Developer Documentation Search

Semantic search across all internal and external docs

View the interactive project page →

Developer Documentation Search

Part of the worlds-biggest-software-project initiative.

Semantic search across all internal and external developer documentation, returning cited answers rather than link lists.

Developer Documentation Search is an AI-native, open-source search layer for engineering teams. It unifies internal docs, API references, code, and external knowledge into a single, permission-aware index, designed for DX engineers, DevRel teams, and platform owners frustrated by the cost or quality of incumbent search tools.

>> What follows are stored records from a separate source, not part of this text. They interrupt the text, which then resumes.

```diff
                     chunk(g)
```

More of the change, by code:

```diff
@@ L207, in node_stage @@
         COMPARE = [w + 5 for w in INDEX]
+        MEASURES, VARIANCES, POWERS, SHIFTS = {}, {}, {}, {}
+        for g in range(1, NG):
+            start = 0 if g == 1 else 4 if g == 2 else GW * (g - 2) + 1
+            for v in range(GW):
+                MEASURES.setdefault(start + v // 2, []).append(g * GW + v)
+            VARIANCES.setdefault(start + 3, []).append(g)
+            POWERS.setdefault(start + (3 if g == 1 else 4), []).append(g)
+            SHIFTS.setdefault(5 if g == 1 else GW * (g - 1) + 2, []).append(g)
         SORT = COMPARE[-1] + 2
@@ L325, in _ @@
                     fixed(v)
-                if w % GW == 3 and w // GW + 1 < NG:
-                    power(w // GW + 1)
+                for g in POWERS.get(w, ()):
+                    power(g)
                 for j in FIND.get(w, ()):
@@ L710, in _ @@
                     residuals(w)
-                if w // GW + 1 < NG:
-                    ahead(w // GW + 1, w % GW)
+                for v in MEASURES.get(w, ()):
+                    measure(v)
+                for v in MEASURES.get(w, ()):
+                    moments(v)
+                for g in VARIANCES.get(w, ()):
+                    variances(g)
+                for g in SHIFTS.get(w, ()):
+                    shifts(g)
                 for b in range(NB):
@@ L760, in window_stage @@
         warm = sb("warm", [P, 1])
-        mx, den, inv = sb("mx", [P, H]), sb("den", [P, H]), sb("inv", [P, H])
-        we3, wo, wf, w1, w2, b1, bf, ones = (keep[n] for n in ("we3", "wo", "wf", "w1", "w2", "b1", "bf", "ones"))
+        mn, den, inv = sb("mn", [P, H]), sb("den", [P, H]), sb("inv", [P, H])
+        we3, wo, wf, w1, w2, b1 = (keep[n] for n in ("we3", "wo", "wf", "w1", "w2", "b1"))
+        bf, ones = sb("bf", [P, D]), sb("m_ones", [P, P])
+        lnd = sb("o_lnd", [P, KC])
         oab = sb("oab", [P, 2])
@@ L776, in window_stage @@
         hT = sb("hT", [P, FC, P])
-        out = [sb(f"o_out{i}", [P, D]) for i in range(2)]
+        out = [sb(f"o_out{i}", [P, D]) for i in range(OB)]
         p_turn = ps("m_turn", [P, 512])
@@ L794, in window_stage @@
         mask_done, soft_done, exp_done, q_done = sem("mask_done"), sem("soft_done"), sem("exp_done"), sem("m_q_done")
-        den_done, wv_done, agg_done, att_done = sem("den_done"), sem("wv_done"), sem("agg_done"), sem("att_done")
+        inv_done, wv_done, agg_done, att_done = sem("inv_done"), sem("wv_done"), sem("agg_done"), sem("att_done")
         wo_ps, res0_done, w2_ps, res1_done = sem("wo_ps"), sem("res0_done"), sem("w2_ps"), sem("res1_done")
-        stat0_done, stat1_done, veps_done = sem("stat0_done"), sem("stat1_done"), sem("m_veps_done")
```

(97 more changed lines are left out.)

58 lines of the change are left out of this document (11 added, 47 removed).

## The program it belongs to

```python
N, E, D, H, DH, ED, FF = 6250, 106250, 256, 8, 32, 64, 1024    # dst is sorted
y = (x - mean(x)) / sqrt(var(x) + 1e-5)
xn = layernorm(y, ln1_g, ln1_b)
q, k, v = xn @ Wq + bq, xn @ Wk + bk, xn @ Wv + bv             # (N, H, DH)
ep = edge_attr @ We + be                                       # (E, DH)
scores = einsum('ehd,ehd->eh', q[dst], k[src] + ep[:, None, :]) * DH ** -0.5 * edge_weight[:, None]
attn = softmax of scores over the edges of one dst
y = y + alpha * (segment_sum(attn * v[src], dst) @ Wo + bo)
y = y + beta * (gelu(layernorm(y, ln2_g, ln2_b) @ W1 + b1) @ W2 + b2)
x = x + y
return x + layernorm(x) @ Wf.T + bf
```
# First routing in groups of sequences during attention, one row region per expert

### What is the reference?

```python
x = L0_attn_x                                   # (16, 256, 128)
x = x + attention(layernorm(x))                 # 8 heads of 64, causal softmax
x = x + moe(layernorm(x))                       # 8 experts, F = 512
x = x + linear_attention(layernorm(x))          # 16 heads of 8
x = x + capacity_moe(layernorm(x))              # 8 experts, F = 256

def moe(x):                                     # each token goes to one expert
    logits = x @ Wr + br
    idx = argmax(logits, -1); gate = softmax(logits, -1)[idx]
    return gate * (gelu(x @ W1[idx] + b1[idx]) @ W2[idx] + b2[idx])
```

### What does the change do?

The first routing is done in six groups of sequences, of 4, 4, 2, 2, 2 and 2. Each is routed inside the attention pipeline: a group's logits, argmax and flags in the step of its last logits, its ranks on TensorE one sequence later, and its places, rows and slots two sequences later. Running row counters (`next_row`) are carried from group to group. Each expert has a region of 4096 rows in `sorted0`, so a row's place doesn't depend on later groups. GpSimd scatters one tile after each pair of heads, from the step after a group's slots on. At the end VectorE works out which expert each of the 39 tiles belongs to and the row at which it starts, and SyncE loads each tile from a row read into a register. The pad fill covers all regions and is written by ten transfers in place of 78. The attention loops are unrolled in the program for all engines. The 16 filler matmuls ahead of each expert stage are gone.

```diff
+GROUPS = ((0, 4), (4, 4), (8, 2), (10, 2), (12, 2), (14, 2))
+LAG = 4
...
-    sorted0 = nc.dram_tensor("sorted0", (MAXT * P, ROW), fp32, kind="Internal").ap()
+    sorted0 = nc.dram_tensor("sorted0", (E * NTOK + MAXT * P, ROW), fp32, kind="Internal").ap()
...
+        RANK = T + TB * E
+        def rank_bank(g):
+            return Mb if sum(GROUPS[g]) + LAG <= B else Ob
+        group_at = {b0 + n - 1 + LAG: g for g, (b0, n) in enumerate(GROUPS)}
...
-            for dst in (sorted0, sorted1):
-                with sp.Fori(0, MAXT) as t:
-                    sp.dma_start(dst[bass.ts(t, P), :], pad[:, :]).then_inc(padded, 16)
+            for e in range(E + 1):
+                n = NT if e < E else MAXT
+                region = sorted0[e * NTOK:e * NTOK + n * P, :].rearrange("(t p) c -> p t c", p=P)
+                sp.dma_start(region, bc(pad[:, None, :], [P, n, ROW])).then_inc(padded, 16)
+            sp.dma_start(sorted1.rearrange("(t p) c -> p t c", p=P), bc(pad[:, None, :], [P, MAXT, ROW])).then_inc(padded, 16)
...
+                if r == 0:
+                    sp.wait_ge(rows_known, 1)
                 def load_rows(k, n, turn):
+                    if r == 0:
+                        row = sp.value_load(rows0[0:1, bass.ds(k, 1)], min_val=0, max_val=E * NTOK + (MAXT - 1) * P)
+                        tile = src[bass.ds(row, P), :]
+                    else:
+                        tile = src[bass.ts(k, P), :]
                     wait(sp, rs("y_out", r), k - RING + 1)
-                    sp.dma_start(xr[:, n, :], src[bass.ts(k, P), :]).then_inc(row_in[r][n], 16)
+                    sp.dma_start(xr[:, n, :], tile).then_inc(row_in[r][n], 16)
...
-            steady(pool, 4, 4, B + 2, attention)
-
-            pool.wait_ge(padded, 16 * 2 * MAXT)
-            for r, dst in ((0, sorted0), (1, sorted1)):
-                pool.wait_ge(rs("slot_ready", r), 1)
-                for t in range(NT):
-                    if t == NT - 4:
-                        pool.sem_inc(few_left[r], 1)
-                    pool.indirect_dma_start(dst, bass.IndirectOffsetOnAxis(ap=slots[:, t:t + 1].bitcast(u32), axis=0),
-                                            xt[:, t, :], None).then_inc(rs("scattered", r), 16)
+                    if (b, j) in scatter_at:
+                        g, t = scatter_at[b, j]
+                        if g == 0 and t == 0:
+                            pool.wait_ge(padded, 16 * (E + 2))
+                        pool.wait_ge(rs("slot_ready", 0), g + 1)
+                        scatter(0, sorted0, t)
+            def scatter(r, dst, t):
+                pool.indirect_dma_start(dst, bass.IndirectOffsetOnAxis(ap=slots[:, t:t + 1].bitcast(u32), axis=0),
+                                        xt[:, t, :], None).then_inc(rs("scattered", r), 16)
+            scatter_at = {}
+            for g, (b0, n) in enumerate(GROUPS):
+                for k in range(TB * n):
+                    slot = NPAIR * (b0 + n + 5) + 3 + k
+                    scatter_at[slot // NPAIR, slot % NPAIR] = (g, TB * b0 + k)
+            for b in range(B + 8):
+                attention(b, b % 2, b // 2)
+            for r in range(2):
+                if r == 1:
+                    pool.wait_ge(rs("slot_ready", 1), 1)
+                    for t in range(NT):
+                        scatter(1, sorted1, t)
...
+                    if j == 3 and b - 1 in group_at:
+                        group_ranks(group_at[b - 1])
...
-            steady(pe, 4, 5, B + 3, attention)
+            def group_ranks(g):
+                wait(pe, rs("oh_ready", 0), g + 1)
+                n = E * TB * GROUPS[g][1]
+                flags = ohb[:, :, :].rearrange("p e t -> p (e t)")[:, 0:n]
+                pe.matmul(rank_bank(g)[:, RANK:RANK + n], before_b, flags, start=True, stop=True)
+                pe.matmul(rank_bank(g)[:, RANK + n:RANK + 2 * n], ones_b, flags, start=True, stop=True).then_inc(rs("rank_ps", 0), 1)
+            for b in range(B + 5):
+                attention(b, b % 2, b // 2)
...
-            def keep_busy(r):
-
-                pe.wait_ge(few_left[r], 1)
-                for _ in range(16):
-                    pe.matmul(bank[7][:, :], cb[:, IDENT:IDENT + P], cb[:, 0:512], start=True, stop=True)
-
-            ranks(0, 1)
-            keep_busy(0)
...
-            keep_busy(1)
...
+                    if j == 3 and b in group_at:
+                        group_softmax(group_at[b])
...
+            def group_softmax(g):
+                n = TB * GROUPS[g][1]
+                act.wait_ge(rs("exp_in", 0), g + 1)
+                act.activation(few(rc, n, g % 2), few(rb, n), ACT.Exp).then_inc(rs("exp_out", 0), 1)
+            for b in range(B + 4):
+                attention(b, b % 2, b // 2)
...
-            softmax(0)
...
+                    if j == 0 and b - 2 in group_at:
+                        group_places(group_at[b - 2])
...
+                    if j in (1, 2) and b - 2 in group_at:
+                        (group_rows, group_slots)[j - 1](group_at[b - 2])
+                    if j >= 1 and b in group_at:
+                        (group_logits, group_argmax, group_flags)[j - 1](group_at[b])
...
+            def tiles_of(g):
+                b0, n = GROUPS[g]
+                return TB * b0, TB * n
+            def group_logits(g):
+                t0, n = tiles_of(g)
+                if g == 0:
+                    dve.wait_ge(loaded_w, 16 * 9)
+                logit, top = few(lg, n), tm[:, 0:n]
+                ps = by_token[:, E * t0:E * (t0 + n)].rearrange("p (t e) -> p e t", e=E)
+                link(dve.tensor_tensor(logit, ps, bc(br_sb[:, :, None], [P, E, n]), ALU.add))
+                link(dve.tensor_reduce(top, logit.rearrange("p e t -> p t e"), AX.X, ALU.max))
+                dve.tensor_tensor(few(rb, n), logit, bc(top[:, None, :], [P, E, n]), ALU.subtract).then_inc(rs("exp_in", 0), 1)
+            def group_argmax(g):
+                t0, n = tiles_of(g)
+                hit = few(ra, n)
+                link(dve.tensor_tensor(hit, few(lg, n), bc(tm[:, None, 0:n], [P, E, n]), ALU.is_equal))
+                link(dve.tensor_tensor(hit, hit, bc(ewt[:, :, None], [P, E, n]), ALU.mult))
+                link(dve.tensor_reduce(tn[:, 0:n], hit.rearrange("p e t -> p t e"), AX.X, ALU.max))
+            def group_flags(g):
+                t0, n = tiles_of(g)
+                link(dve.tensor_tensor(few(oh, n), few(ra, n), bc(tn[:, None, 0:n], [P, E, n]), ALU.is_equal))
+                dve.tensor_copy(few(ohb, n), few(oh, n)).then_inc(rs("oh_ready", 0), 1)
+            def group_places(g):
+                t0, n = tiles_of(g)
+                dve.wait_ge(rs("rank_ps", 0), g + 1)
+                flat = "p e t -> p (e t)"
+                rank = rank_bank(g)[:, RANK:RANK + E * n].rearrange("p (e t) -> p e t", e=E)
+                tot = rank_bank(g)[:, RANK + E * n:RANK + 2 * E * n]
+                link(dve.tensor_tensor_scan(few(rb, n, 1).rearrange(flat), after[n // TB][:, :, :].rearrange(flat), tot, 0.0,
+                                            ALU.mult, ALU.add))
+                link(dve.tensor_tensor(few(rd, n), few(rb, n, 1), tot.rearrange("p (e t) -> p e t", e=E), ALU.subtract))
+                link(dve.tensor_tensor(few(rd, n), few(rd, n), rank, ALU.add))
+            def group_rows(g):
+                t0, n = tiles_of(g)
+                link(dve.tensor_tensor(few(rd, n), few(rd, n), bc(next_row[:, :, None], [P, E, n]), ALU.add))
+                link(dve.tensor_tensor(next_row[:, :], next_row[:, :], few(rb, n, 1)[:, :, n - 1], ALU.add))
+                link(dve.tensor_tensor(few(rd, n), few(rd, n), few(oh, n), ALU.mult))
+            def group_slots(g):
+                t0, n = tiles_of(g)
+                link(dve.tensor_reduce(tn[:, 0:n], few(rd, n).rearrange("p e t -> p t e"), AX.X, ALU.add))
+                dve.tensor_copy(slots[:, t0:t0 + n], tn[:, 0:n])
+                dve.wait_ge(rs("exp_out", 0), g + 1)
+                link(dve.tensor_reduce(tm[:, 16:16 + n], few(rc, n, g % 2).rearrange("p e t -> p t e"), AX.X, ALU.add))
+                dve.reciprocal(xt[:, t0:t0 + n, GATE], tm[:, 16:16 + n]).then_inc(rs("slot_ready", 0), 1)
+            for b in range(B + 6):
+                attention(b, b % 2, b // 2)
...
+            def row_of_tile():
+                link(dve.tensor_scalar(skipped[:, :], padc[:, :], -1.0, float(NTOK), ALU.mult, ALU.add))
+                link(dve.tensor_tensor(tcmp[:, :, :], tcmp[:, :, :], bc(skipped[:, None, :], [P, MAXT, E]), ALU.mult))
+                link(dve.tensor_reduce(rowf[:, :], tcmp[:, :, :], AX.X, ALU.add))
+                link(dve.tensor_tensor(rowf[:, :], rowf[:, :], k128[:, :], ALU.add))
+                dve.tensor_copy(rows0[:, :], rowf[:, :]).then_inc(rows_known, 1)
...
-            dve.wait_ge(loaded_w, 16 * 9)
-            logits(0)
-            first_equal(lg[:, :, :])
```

Why Developer Documentation Search?

  • Algolia gets expensive fast. Pricing of $1 per 1K searches beyond the free tier means mid-market teams consistently overpay as their docs portals grow.
  • Enterprise search is overkill and opaque. Glean ($7.2B valuation, $208M ARR) and Coveo target $100K+/yr enterprise contracts; smaller teams need a focused doc-search tool, not a full enterprise knowledge platform.
  • Confluence search is a recurring frustration. Engineering managers cite poor in-tool search quality as a productivity blocker, with the global enterprise search market projected to reach USD 8.9 billion by 2026.
  • RAG-based answers are now expected UX. Link-list results no longer meet developer expectations; semantic search and grounded answer generation are becoming table stakes.
  • Permission-aware search is still a gap. Respecting source-system ACLs (OAuth 2.0 / OIDC) is a known blocker for enterprise adoption that not all incumbents handle cleanly.

Key Features

Core Search

  • Full-text search across internal and external documentation
  • Markdown and HTML parsing and indexing
  • Sub-100ms search response targets
  • Faceted filtering by product, language, and version
  • Real-time indexing updates

API & Code Awareness

  • REST API documentation support
  • API schema integration with OpenAPI and GraphQL
  • Code example extraction and ranking
  • Versioned documentation with fallback behaviour

AI & Semantic Layer

  • Semantic search that understands developer intent
  • NLP-based query expansion and refinement suggestions
  • Natural language question answering over the corpus
  • Automatic documentation generation from code comments

Platform & Operations

  • Integration with major doc platforms (Markdown, GitBook) and internal sources
  • Mobile-responsive search interface
  • User management and search analytics
  • Popular-query reporting for content teams

AI-Native Advantage

Unlike incumbents that bolt AI onto a keyword index, this project is designed AI-first: heterogeneous sources (Confluence, GitHub, Notion, OpenAPI specs, Slack threads) are ingested into a single ranked answer surface with cited sources and page previews. Embeddings refresh automatically on commit, eliminating manual re-indexing. The system also detects documentation coverage gaps by identifying concepts developers search for but no page answers adequately, and offers a conversational "ask the docs" assistant that reformulates incomplete queries before retrieving results.


Tech Stack & Deployment

Expected to support both self-hosted and managed deployment, in line with open-source incumbents like Typesense, Meilisearch, and OpenSearch. Relevant standards include OpenAPI/Swagger for API corpora, OpenSearch as a deployment target for enterprise internal search, RSS/Atom for changelog and blog ingestion, OAuth 2.0 / OIDC for permission-aware results, and pluggable vector embedding providers (OpenAI, Cohere, Voyage) given that embedding choice materially affects recall.


Market Context

The global enterprise search market is projected to reach USD 8.9 billion by 2026, with over 70% of organisations citing it as critical for employee productivity. Pricing across incumbents ranges from free self-hosted (Typesense, Meilisearch) through usage-metered SaaS (Algolia at $1/1K searches) to enterprise contracts (Glean, Coveo at $100K+/yr). Primary buyers are DX engineers managing internal docs portals, DevRel teams publishing public API references, engineering managers dissatisfied with Confluence search, and platform teams owning the internal knowledge graph.


Project Status

This project is in the research and specification phase.
Contributions, feedback, and domain expertise are welcome.


Contributing

We welcome contributions from developers, domain experts, and potential users. See CONTRIBUTING.md for guidelines.

Important: All contributions must be your own original work or clearly attributed open-source material with a compatible licence. Copyright infringement and licence violations will not be tolerated and will result in immediate removal of the offending contribution. If you are unsure whether a piece of code, text, or other material is safe to contribute, open an issue and ask before submitting.


Licence

Licence to be determined. See discussion for context.